Before I begin the formal review there are a few things I need to get off my chest in the wake of finishing this book; I'll do so without giving away too many (or any) spoilers.
The OUTRAGE!: the identity of Detective Lena Adams' new beau; the low depths to which Grant County's interim chief has sunk and brought the police force down with him; agent Will Trent's wife, Angie's, sixth sense/nasty habit of reappearing in his life just when he's slipping away from her. Thank God for small miracles though because while Angie was certainly referred to during the book, the broad didn't make an appearance. One sign that I've become way too invested in these characters is that I'd like to employ John Connolly's odd pair of assassins, Louis and Angel, to contract out a hit on Angie; do you think Karin Slaughter and John Connolly could work out a special cross over?
Hallelujah: Dr. Sara Linton and agent Will Trent are both back. There is no hallelujah for the return of Detective Lena Adams, while in the wake of Chief Jeffrey Tolliver's death the Grant County police department is clearly long been in a downward spiral into corruption.
Broken is Karin Slaughter's follow up to Undone. Sara's hometown, rife with memories of her life with Jeffrey, is still a painful place for her to be even four years after his death. It's her first time back, and Sara is still devastated and emotional in regards to both her husband's death and Lena Adams, the woman she deems responsible for it. Sadly Sara's grief and physical distance from her parents have also translated into an ever encroaching emotional distance. Meanwhile, Lena is trying her darnedest to get herself out of law enforcement and into crime scene investigation, while also getting herself out of Grant County and the moral mire into which the police department has sunk before she, too, is dragged down with it.

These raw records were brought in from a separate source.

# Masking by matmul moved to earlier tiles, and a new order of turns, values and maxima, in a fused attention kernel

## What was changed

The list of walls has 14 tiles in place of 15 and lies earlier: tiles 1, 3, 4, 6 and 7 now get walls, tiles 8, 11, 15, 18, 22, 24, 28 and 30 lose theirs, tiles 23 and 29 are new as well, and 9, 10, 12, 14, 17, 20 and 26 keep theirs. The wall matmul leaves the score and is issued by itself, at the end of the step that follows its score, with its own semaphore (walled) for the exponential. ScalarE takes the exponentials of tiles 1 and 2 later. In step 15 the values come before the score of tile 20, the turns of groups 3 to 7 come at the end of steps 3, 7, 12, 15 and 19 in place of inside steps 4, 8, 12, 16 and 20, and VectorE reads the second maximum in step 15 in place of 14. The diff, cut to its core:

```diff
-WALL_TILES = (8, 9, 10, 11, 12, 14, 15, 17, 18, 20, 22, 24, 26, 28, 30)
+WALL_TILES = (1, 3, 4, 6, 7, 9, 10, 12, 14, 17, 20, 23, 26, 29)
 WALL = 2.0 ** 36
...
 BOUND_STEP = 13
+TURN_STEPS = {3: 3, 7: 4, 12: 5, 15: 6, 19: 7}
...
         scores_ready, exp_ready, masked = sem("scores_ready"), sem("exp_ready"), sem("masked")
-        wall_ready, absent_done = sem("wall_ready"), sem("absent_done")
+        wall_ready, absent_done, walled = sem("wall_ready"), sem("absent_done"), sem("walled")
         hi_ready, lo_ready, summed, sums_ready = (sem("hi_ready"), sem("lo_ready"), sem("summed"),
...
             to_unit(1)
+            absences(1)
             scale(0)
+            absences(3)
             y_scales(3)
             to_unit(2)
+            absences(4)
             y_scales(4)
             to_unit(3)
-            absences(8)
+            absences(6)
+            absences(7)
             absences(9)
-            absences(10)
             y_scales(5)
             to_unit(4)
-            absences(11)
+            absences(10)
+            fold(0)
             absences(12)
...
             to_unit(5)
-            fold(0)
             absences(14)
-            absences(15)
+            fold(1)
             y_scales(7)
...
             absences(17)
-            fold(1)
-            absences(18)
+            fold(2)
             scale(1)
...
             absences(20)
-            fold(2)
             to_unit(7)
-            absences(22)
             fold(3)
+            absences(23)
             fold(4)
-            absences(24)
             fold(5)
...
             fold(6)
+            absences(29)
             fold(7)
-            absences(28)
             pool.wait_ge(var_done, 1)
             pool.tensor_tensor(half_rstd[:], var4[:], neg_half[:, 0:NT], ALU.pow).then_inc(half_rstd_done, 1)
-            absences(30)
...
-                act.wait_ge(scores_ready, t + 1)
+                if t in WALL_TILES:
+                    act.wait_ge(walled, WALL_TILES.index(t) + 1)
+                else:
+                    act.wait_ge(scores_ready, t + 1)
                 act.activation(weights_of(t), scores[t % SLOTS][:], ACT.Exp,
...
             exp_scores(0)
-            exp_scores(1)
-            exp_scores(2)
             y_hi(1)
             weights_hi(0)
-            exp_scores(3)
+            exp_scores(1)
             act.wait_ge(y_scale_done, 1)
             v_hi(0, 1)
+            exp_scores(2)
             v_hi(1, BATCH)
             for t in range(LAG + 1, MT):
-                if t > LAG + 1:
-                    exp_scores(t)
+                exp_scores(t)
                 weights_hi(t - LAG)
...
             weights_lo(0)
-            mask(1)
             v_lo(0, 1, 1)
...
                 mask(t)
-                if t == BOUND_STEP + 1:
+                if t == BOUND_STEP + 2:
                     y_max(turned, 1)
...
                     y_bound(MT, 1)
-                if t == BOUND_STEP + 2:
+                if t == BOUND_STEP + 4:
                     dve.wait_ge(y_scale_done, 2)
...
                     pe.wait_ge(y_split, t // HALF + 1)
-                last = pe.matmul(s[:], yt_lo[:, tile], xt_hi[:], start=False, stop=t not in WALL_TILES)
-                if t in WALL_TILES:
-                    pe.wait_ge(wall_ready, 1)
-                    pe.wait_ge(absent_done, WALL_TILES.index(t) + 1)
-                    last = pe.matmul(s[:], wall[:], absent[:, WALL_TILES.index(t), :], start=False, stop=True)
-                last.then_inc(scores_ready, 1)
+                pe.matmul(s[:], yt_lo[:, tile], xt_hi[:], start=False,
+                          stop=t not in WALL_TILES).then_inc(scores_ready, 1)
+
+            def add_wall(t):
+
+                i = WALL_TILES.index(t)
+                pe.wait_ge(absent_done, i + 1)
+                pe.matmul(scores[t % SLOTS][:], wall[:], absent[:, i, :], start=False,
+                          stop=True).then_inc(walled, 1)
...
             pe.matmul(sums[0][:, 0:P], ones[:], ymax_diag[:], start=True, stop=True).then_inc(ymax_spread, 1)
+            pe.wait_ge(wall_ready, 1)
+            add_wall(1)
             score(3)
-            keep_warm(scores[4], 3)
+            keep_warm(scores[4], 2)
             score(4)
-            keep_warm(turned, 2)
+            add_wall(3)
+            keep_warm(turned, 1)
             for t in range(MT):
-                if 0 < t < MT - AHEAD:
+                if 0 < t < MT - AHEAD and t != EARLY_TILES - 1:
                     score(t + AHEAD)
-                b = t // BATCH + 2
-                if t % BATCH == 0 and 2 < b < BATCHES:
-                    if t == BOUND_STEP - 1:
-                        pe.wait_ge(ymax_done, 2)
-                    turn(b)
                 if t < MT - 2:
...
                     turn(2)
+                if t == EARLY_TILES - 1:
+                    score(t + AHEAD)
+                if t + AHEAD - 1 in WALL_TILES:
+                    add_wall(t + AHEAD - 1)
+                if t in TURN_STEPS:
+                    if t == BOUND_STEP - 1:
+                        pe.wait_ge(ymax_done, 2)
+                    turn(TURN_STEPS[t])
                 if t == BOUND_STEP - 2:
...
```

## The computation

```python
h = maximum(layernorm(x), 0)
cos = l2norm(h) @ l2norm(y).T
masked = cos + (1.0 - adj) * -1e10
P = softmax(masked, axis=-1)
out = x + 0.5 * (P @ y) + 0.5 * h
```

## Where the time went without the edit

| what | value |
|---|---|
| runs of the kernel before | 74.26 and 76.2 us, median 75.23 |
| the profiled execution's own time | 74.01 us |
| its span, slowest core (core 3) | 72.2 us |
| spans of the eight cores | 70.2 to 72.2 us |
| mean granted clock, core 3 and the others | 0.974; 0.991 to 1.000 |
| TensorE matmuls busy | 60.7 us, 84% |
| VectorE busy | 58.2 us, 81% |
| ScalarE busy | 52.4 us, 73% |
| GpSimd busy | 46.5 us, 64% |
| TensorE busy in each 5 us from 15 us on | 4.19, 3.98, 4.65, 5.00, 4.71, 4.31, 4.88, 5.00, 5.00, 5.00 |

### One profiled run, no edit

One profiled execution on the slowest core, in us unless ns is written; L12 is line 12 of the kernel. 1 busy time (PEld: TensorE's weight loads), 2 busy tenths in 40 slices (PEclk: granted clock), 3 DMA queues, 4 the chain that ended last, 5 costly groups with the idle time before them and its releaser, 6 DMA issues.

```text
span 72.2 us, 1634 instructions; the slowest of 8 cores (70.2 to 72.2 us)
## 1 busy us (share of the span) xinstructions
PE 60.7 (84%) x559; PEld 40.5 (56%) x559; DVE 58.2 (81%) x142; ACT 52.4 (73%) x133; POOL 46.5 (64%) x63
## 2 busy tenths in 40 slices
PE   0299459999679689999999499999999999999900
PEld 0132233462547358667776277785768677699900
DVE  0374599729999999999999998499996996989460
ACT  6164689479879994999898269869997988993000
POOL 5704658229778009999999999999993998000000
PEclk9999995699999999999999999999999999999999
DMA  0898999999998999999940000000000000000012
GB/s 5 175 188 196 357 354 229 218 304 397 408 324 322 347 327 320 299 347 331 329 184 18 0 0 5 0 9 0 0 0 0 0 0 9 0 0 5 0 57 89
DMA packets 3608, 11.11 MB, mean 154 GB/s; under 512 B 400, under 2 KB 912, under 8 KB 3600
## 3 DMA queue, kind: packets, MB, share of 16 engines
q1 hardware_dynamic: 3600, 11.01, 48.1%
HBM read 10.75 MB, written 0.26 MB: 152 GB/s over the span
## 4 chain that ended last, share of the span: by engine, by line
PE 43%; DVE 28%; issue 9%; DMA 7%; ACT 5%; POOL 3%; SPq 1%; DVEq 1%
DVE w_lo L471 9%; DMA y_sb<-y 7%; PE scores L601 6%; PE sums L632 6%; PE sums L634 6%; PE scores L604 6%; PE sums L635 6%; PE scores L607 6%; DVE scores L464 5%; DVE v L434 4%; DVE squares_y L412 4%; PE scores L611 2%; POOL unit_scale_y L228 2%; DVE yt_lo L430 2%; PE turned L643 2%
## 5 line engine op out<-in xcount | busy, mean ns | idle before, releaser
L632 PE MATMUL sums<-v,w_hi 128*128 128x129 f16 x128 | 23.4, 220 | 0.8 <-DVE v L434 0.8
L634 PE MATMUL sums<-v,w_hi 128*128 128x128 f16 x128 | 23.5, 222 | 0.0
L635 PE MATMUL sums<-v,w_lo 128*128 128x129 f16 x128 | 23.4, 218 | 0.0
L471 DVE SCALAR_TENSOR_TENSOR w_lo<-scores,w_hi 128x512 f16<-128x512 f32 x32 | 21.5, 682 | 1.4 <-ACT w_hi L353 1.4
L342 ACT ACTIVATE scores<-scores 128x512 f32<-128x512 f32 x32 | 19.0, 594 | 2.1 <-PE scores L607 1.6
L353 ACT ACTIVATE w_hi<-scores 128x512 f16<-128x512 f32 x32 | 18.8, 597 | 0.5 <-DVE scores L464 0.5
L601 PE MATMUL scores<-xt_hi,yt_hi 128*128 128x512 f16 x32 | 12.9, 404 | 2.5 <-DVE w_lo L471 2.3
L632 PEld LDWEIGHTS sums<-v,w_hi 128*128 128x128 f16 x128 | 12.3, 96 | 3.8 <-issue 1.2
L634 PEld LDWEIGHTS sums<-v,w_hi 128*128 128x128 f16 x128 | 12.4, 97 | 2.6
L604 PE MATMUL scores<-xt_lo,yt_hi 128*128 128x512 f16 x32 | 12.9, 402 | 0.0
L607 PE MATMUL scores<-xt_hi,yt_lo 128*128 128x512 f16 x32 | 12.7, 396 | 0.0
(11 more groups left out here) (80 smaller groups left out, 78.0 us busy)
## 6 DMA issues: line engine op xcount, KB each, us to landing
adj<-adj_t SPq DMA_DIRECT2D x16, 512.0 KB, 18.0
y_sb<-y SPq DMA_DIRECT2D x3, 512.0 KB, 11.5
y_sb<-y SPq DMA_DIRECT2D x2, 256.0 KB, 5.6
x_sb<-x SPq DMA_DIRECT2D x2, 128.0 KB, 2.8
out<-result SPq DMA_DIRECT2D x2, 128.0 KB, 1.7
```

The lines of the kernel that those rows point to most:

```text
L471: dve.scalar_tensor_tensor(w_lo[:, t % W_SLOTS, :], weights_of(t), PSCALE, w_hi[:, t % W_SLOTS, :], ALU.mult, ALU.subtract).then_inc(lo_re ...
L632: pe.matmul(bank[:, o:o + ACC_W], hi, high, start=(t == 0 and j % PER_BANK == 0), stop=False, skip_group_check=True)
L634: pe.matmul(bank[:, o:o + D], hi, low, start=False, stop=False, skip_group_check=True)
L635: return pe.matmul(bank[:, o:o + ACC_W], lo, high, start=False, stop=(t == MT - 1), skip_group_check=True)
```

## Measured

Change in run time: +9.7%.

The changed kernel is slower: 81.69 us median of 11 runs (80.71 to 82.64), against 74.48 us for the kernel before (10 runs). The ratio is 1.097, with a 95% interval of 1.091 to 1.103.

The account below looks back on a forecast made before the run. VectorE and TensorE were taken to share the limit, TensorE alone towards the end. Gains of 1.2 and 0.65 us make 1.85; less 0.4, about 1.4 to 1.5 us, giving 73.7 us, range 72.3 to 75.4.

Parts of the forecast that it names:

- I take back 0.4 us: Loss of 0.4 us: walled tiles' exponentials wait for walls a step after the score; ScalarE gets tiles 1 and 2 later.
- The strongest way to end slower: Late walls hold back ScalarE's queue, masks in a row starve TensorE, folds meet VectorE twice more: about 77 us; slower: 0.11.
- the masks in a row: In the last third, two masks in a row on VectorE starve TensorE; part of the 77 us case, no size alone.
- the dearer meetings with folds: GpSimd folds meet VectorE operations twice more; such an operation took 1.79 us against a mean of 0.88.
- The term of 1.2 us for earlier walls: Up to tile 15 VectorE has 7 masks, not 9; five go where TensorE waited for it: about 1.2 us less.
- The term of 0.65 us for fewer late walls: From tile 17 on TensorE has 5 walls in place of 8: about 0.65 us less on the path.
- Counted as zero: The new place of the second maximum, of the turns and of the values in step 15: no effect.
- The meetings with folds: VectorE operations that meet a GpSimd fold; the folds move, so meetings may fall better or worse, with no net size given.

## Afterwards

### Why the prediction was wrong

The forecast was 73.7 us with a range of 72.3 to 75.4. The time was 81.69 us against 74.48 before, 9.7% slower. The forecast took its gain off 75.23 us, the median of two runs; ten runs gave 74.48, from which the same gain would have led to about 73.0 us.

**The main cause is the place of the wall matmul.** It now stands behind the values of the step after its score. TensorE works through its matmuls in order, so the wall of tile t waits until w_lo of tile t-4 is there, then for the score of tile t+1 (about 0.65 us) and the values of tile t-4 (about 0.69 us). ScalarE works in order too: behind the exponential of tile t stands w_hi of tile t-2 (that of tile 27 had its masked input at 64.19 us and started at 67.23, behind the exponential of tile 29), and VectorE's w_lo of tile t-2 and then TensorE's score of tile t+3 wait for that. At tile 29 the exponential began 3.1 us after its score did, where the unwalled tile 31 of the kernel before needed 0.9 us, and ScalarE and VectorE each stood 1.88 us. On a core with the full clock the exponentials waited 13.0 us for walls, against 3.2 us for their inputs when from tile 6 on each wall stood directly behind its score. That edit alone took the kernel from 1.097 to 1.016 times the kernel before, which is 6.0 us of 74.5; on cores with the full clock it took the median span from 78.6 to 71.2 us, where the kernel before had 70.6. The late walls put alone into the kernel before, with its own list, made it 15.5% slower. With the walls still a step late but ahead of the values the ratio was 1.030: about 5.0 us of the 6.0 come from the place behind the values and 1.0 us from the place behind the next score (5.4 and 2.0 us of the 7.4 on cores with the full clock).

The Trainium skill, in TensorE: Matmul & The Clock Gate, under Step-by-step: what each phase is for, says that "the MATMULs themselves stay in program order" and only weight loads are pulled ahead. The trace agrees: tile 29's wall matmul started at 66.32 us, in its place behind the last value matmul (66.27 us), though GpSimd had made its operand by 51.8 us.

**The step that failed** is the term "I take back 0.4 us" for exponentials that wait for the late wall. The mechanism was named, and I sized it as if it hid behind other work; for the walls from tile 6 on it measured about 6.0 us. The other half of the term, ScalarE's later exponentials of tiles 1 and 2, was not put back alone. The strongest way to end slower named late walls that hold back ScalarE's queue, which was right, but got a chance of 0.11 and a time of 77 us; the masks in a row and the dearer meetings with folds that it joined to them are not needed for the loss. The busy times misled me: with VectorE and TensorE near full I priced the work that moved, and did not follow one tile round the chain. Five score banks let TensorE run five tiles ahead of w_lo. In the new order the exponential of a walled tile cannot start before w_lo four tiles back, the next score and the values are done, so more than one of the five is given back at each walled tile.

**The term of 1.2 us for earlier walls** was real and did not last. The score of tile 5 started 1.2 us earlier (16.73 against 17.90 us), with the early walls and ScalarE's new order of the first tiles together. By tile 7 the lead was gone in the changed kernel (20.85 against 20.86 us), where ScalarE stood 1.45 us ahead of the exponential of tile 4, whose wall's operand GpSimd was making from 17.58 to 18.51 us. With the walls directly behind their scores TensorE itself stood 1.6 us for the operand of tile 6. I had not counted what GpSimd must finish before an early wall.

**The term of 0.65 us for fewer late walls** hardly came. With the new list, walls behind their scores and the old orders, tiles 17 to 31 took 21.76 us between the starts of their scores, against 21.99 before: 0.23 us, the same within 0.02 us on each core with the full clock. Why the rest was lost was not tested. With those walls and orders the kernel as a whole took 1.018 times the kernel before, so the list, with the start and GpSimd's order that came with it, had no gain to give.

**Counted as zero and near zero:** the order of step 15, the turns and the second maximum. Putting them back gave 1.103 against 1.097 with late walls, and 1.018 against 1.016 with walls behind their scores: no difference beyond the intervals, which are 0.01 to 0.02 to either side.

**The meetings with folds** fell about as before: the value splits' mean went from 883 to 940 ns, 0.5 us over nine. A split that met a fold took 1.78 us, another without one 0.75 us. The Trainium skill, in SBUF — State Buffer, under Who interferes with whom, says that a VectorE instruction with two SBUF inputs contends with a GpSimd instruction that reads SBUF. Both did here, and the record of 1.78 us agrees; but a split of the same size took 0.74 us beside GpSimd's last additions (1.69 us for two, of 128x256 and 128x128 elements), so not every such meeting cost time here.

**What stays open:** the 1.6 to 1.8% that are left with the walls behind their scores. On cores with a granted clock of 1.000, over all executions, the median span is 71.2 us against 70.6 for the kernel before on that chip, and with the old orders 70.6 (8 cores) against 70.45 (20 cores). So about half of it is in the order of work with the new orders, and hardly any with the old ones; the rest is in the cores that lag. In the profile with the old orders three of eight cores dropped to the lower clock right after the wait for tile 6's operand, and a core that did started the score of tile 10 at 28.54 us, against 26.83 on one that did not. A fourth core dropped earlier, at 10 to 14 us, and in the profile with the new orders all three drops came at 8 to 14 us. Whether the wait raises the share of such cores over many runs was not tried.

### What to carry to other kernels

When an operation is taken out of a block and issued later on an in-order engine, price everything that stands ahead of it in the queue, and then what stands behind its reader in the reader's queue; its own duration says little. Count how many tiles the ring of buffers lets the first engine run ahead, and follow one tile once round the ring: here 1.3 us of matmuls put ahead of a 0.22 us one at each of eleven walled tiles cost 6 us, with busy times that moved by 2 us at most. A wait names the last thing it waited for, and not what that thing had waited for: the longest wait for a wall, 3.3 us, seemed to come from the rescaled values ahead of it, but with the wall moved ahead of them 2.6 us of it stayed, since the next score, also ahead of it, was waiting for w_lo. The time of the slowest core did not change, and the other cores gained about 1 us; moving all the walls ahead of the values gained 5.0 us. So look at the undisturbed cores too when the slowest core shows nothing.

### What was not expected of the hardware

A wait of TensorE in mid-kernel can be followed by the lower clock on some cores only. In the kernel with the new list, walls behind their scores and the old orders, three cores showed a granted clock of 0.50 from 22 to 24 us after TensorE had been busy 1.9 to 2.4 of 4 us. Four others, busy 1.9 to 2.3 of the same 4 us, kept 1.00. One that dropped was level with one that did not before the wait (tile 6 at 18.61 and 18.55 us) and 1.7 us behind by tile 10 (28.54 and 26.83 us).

Late one rainy night the body of a pretty young college girl is fished out of the local lake; initially pegged as a suicide, Lena immediately realizes the girl was first murdered and then dumped in the lake. Upon arriving at the girl's last known address Lena and interim chief Frank Wallace confront a masked intruder holding a knife. Things immediately fly out of control, culminating with one officer flown to the hospital fighting for his life while Frank and Lena arrest Tommy Brahm, a former patient of Sara's, whose low IQ renders him incapable of the cunning and planning required for the college girl's murder. But appearances being what they are, Lena and Frank and the entire local police force are convinced of Tommy's guilt, bolstered by his confession and subsequent brutally gruesome suicide in his holding cell.
On hand for the discovery of Tommy's body, Sara immediately realizes he was incapable of the murder and jumps to the conclusion that it was Lena's negligence that allowed Tommy the means to kill himself while in police custody. Hellbent on ensuring Lena pays this time for her screw ups, Sara instigates a witch hunt by calling in the Georgia Bureau of Investigation. Agent Will Trent is sent to investigate both suicide and the homicide; meanwhile his investigation is frustrated, obstructed and stonewalled at every turn and opportunity by Frank, Lena and the local cops. As the investigation proceeds and more information turns up it becomes apparent that both Tommy and the girl were involved in something shady enough to get them killed. It also becomes clear that more than one party was complicit in these deaths.
With Will sent to investigate the police force's culpability in Tommy's suicide, Lena is at first determined to do the right thing and divulge the truth, including all the mistakes made by both her and Frank that led to their fellow officer's injury. Instead Frank gets to her first, threatens to pin everything on her and destroy her both professionally and personally in the process unless she assists him in the cover up and obstruction of Will's investigation. Lena's behavior is outrageous as always, and Frank is scum of the earth awful--together Frank and Lena's scenes are infuriating.
Slaughter's suspenseful plot is balanced with much character development for Will, Sara and Lena, especially for Sara. It is as much the finely crafted complex mysteries as future developments in the lives of these characters that keeps drawing readers back to this series. I highly recommend both this book and this series for crime mystery readers or anyone else looking for a good book to read.